[Opening Records supplied section]

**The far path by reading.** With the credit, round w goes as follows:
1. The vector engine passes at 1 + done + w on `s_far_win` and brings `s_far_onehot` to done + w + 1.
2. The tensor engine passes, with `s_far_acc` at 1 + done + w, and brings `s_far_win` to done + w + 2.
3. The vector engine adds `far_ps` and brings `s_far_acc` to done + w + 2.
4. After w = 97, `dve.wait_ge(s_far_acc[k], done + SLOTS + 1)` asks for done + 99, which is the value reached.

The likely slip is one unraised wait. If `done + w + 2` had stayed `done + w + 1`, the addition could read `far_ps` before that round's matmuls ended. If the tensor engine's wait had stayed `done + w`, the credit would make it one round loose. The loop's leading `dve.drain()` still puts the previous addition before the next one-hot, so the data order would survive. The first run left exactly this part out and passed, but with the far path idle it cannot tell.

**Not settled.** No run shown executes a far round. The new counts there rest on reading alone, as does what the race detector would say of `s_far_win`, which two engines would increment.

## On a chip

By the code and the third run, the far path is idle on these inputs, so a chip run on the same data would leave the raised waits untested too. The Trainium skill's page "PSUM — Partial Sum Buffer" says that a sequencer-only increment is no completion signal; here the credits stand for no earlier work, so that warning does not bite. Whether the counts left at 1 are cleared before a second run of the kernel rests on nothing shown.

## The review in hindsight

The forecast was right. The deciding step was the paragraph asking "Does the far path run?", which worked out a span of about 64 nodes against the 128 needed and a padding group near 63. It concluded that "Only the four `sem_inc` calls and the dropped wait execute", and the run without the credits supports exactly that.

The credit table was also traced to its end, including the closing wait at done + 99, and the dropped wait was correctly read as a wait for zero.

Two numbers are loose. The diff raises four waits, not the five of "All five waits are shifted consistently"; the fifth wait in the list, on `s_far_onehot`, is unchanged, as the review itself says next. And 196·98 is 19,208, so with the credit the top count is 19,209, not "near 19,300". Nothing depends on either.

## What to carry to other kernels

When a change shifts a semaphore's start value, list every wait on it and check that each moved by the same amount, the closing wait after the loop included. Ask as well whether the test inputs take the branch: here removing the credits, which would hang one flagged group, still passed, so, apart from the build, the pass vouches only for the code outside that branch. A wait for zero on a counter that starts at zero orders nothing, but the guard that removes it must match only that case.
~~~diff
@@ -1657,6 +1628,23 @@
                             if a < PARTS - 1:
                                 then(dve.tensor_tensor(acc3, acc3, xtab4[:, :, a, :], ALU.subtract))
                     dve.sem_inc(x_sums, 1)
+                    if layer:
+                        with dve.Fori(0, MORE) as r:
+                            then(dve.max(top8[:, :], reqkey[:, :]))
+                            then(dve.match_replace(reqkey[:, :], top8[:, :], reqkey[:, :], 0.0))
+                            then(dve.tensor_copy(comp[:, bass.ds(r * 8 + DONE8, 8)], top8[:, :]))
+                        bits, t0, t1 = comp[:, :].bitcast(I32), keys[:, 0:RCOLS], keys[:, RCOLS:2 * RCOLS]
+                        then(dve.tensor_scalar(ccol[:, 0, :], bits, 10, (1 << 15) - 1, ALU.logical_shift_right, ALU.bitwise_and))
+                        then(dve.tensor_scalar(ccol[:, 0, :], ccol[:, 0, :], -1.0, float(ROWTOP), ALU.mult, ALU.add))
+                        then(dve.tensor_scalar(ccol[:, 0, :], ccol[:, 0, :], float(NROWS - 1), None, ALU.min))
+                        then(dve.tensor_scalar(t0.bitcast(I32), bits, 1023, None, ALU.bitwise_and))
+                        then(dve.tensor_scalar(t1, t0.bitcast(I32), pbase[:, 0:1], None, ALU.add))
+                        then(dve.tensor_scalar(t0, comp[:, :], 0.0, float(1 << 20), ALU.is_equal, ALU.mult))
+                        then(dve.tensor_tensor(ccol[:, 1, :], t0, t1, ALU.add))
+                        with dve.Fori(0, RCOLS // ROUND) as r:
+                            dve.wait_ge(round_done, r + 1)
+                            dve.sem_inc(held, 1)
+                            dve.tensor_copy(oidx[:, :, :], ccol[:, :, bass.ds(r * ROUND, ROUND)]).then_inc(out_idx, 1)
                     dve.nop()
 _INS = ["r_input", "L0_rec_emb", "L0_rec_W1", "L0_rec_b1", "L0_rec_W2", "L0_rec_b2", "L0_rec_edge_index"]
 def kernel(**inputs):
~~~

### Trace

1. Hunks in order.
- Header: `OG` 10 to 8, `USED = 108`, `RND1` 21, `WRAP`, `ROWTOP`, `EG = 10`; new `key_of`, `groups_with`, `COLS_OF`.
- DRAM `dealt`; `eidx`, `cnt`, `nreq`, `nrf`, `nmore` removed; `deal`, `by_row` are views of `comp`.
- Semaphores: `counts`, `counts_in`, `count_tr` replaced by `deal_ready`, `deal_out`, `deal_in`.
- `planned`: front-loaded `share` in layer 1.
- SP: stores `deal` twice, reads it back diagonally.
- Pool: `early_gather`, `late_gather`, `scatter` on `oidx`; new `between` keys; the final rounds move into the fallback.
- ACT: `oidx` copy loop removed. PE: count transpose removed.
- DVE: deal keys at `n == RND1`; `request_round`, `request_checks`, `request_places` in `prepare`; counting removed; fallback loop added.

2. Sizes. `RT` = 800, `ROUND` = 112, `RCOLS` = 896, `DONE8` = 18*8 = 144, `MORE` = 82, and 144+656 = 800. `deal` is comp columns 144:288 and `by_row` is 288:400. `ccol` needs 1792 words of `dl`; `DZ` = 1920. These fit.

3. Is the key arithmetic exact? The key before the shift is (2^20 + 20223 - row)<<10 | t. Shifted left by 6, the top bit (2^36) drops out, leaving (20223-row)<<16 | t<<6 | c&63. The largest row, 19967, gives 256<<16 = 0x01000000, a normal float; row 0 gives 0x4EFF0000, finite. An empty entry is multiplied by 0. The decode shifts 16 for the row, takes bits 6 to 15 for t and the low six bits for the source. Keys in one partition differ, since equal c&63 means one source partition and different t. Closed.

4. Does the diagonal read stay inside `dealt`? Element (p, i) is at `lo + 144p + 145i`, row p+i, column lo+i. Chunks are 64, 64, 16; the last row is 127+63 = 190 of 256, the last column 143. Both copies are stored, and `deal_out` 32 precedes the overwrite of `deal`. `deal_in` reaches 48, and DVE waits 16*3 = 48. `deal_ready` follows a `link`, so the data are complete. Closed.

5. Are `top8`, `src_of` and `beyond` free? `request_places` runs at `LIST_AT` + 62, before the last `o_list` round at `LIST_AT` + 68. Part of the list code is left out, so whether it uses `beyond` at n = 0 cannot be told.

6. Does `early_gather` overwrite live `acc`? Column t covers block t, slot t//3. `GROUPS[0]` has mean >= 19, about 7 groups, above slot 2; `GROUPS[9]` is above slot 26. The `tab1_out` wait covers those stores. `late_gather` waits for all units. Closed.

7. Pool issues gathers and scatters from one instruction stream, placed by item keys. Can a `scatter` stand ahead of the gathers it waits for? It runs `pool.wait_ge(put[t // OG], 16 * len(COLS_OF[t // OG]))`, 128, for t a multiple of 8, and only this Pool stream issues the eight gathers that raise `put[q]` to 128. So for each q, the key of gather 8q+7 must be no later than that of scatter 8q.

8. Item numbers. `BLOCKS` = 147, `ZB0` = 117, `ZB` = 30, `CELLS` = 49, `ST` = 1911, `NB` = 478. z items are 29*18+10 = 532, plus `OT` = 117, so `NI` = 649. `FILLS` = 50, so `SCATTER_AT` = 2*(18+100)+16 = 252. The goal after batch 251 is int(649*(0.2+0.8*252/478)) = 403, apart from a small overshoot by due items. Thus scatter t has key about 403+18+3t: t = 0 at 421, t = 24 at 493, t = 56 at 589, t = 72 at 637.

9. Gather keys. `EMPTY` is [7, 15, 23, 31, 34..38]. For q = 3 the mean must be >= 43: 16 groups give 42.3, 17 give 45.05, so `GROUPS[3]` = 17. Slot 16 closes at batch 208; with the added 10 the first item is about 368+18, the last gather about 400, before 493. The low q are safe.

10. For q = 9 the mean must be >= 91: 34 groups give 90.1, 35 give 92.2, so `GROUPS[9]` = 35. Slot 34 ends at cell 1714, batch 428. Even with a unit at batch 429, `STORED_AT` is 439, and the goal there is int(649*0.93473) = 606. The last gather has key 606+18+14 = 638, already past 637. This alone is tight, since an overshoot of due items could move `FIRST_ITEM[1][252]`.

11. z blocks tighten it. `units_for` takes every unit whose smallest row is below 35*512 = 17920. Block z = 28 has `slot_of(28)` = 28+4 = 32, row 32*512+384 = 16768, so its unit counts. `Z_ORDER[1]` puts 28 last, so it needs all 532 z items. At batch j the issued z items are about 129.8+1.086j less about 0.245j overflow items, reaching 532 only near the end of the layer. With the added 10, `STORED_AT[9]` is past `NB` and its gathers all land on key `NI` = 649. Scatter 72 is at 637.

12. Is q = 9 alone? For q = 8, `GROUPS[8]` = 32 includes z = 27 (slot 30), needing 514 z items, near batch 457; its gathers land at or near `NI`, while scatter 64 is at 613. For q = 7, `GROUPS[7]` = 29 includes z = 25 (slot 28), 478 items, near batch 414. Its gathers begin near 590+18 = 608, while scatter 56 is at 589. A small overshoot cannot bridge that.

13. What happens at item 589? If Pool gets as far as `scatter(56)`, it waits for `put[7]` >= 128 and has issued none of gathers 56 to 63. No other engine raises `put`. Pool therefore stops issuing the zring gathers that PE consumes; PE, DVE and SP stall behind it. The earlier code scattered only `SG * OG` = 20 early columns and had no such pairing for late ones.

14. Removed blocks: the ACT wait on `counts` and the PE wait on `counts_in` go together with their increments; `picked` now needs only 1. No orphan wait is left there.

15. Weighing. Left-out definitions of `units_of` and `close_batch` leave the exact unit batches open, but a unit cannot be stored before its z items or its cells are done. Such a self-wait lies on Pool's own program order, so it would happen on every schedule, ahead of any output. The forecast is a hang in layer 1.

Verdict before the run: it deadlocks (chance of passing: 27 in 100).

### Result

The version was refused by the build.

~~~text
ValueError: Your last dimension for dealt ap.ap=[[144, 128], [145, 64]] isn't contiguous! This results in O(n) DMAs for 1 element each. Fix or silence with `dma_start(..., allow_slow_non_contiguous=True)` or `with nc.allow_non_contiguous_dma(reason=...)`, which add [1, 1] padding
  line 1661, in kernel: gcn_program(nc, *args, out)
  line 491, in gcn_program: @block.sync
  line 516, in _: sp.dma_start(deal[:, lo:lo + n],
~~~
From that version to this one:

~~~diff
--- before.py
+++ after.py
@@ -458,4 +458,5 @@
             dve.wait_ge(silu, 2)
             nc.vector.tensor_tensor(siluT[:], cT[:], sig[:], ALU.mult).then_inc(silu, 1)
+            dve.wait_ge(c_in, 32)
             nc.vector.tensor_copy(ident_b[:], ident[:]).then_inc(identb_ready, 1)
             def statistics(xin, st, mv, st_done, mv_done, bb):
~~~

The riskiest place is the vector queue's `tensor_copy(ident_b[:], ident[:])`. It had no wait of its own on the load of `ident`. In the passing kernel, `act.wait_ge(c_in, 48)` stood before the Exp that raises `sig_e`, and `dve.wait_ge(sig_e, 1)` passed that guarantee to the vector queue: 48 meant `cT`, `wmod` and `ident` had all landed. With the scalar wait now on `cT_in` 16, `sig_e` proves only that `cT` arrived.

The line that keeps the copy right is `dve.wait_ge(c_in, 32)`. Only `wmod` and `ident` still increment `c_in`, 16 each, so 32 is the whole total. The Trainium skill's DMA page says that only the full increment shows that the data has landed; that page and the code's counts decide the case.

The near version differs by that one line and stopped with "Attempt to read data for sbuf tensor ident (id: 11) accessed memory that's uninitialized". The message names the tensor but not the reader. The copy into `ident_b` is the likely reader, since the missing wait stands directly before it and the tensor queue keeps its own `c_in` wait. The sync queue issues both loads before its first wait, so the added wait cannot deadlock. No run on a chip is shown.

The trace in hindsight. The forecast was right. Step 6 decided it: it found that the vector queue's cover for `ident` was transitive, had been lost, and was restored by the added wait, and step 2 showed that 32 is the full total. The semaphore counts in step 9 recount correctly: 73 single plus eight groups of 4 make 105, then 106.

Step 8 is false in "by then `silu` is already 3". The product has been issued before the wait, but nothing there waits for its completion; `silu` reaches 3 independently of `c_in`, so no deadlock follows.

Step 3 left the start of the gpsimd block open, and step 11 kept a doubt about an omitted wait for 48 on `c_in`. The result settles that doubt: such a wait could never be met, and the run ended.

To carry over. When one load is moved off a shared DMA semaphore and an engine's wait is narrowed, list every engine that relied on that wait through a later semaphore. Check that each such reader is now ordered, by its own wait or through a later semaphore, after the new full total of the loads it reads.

[Closing Records supplied section]

- Exercise requirements
Which of the lines in the listing above include "stores"? Report each of them.

- Your solution
- SP: stores `deal` twice, reads it back diagonally.
6. Does `early_gather` overwrite live `acc`? Column t covers block t, slot t//3. `GROUPS[0]` has mean >= 19, about 7 groups, above slot 2; `GROUPS[9]` is above slot 26. The `tab1_out` wait covers those stores. `late_gather` waits for all units. Closed.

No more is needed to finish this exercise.